You can control how the rare category protection mechanism works with Value protection settings and the Rare category replacement method which appear on the Model configuration page of a generator. These settings help with protecting rare categories. Rare categories may cause re-identification of outliers among your data subjects if they’re present in the resulting synthetic data.
There are two rare category protection methods available with which you can mask these categories:
Constant
Replaces rare categories with the value _RARE_
.
The use of Constant introduces the _RARE
_ category in your synthetic data and that can impact your downstream tasks. To avoid that, you can use the Sample method.
Sample
Replaces rare categories with categories that will appear in the synthetic version of this column. The categories are sampled from the original data based on their frequency. The more frequent a category is, the more likely it will be selected.
Tabular/Numeric: Auto
With Numeric: Auto, MOSTLY AI uses heuristics to decide the most appropriate Numeric encoding type based on the data in a column. For most cases, select Numeric:Auto or leave it selected by default.
Tabular/Numeric: Discrete
Discrete treats the numeric data in the column as categorical values. You can use this option for columns that have categorical numeric codes, such as:
- ZIP codes, postal codes, country phone codes
- binary
True
orFalse
that are represented as the numeric values0
and1
- any categorical data which are represented with numeric values
Rare category protection also applies to Numeric: Discrete columns. When you generate a synthetic dataset, MOSTLY AI replaces rare numeric categories with a non-rare numeric category in the column (applying the Sample method as explained above for Categorical columns). _RARE_
values are not generated for Numeric: Discrete columns.
Tabular/Numeric: Binned
You can use Binned for columns containing large integers or long decimals. MOSTLY AI bins the numerical values into 100 bins and considers each a category during training. During generation, MOSTLY AI samples values from the corresponding bin to generate the synthetic values in the column.
Tabular/Numeric: Digit
Numeric: Digit recognizes the data in the column as numeric values.
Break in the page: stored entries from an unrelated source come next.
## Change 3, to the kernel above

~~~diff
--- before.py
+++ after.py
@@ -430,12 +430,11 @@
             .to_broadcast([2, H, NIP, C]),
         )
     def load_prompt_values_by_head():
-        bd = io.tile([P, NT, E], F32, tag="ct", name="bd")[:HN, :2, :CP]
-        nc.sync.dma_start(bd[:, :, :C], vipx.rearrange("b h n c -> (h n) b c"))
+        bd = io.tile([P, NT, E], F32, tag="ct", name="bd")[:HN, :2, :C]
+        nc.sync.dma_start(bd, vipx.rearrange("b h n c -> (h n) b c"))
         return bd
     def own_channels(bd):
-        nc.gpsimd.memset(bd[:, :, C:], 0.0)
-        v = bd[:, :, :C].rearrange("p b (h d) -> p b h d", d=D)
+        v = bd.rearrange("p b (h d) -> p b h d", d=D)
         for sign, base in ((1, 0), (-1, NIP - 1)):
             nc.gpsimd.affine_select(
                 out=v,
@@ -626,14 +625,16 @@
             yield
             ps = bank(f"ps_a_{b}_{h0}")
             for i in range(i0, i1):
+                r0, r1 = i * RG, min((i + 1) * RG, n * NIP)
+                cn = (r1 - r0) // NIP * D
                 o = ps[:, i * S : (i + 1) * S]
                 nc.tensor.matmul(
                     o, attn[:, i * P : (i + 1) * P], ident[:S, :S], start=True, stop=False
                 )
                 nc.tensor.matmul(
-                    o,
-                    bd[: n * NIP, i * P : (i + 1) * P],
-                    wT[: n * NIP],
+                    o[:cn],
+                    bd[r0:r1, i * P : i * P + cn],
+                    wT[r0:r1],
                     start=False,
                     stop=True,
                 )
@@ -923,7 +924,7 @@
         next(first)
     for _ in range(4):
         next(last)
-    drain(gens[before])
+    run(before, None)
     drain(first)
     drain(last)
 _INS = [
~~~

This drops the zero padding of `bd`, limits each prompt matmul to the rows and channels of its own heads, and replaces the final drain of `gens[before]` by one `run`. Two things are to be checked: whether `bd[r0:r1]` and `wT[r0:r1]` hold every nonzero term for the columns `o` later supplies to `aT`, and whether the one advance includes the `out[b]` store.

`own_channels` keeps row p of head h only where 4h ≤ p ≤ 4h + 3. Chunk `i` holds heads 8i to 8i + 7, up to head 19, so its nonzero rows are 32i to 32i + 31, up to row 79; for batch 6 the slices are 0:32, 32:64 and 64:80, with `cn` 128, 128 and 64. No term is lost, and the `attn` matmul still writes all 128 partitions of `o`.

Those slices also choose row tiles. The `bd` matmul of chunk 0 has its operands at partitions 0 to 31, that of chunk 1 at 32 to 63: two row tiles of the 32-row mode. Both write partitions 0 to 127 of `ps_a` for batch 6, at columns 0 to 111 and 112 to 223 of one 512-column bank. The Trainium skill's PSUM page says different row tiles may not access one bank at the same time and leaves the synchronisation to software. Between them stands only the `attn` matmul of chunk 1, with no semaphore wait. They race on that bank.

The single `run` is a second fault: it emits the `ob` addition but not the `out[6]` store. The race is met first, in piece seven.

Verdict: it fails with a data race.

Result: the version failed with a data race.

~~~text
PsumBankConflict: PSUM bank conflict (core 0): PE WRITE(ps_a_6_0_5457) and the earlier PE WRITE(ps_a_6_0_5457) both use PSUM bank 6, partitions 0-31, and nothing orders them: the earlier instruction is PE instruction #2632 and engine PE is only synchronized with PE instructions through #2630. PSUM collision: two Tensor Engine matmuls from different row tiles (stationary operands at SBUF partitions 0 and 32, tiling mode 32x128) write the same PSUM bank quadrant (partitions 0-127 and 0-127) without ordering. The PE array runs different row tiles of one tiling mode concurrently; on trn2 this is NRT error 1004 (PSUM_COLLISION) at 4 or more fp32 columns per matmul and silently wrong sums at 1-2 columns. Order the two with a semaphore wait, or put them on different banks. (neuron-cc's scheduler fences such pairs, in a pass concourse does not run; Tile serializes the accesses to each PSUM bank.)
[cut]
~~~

MOSTLY AI can synthesize floating-point values with a precision of up to 8 digits after the decimal point.
Tabular/Character
Use the Character encoding type to synthesize short strings with a consistent pattern, such as phone numbers, license plate numbers, company ID’s, transaction ID, and social security ID’s.
Tabular/Datetime
Datetime refers to values that contain a date part and a time part. This encoding type enables MOSTLY AI to synthesize them and generate valid and statistically representative dates and times.
The following formats are supported:
Format | Example | |
---|---|---|
Date | yyyy-MM-dd | 2020-02-08 |
Datetime with hours | yyyy-MM-dd HH yyyy-MM-ddTHH yyyy-MM-ddTHHZ | 2020-02-08 09 2020-02-08T09 2020-02-08T09Z |
Datetime with minutes | yyyy-MM-dd HH:mm yyyy-MM-ddTHH:mm yyyy-MM-ddTHH:mmZ | 2020-02-08 09:30 2020-02-08T09:30 2020-02-08T09:30Z |
Datetime with seconds | yyyy-MM-dd HH:mm:ss yyyy-MM-ddTHH:mm:ss yyyy-MM-ddTHH:mm:ssZ | 2020-02-08 09:30:26 2020-02-08T09:30:26 2020-02-08T09:30:26Z |
Datetime with milliseconds | yyyy-MM-dd HH:mm:ss.SSS yyyy-MM-ddTHH:mm:ss.SSS yyyy-MM-ddTHH:mm:ss.SSSZ | 2020-02-08 09:30:26.123 2020-02-08T09:30:26.123 2020-02-08T09:30:26.123Z |
Tabular/Datetime: Relative
Datetime: Relative models the time interval between two subsequent events in the synthetic dataset. This encoding type causes the time between events to become very accurate, but the dates become less accurate.
The Datetime: Relative encoding type is only available for linked tables.
Tabular/Latitude, Longitude
Use the Latitude, Longitude encoding type to synthesize geolocation coordinates.
MOSTLY AI requires a geolocation coordinate to be encoded in a single field with the latitude and longitude as comma-separated values. The latitude must be on the comma’s left side and the longitude on the right.
The values must be in decimal degrees format and range from -90
to 90
for latitude and -180
to 180
for longitude. Their precision cannot be larger than five digits after the decimal dot. This translates to an accuracy of approx. 1 meter. Any additional digits will be ignored.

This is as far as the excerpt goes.